─── WORKING DATA ───
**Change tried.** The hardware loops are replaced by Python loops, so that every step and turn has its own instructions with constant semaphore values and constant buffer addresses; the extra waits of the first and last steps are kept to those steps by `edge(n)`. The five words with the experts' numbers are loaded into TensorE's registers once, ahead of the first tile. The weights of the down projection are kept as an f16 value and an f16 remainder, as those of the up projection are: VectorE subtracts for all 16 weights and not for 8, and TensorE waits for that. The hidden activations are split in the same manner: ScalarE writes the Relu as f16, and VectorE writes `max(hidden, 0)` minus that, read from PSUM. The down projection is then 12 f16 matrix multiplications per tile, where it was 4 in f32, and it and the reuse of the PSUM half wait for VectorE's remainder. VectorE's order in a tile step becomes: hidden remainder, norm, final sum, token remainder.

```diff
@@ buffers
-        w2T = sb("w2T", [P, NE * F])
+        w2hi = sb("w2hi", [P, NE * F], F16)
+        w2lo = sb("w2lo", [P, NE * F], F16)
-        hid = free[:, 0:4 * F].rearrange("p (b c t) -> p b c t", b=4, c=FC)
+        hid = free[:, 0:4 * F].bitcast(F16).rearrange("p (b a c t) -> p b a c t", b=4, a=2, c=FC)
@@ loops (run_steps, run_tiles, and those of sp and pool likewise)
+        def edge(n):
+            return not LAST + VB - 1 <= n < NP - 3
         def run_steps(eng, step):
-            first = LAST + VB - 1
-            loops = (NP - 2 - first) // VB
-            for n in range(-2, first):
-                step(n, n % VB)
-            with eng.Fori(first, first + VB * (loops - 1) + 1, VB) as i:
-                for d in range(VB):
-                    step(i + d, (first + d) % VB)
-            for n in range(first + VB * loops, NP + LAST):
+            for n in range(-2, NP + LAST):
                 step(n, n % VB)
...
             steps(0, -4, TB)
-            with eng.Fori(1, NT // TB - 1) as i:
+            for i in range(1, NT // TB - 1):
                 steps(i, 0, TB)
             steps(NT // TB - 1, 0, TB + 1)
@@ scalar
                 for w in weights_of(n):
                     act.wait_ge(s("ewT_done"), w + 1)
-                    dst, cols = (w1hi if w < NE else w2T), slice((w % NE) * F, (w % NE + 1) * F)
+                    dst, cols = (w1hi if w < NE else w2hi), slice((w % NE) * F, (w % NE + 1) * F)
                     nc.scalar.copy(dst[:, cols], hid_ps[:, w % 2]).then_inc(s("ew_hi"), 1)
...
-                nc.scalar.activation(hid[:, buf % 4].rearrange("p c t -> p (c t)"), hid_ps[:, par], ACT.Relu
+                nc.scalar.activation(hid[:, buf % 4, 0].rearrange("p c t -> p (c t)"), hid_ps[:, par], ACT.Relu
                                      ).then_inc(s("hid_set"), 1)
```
───
* [PROBLEM]:
Every single line of the data above must be set down again exactly.

* [RESPONSE]:
**Change tried.** The hardware loops are replaced by Python loops, so that every step and turn has its own instructions with constant semaphore values and constant buffer addresses; the extra waits of the first and last steps are kept to those steps by `edge(n)`. The five words with the experts' numbers are loaded into TensorE's registers once, ahead of the first tile. The weights of the down projection are kept as an f16 value and an f16 remainder, as those of the up projection are: VectorE subtracts for all 16 weights and not for 8, and TensorE waits for that. The hidden activations are split in the same manner: ScalarE writes the Relu as f16, and VectorE writes `max(hidden, 0)` minus that, read from PSUM. The down projection is then 12 f16 matrix multiplications per tile, where it was 4 in f32, and it and the reuse of the PSUM half wait for VectorE's remainder. VectorE's order in a tile step becomes: hidden remainder, norm, final sum, token remainder.

```diff
@@ buffers
-        w2T = sb("w2T", [P, NE * F])
+        w2hi = sb("w2hi", [P, NE * F], F16)
+        w2lo = sb("w2lo", [P, NE * F], F16)
-        hid = free[:, 0:4 * F].rearrange("p (b c t) -> p b c t", b=4, c=FC)
+        hid = free[:, 0:4 * F].bitcast(F16).rearrange("p (b a c t) -> p b a c t", b=4, a=2, c=FC)
@@ loops (run_steps, run_tiles, and those of sp and pool likewise)
+        def edge(n):
+            return not LAST + VB - 1 <= n < NP - 3
         def run_steps(eng, step):
-            first = LAST + VB - 1
-            loops = (NP - 2 - first) // VB
-            for n in range(-2, first):
-                step(n, n % VB)
-            with eng.Fori(first, first + VB * (loops - 1) + 1, VB) as i:
-                for d in range(VB):
-                    step(i + d, (first + d) % VB)
-            for n in range(first + VB * loops, NP + LAST):
+            for n in range(-2, NP + LAST):
                 step(n, n % VB)
...
             steps(0, -4, TB)
-            with eng.Fori(1, NT // TB - 1) as i:
+            for i in range(1, NT // TB - 1):
                 steps(i, 0, TB)
             steps(NT // TB - 1, 0, TB + 1)
@@ scalar
                 for w in weights_of(n):
                     act.wait_ge(s("ewT_done"), w + 1)
-                    dst, cols = (w1hi if w < NE else w2T), slice((w % NE) * F, (w % NE + 1) * F)
+                    dst, cols = (w1hi if w < NE else w2hi), slice((w % NE) * F, (w % NE + 1) * F)
                     nc.scalar.copy(dst[:, cols], hid_ps[:, w % 2]).then_inc(s("ew_hi"), 1)
...
-                nc.scalar.activation(hid[:, buf % 4].rearrange("p c t -> p (c t)"), hid_ps[:, par], ACT.Relu
+                nc.scalar.activation(hid[:, buf % 4, 0].rearrange("p c t -> p (c t)"), hid_ps[:, par], ACT.Relu
                                      ).then_inc(s("hid_set"), 1)
```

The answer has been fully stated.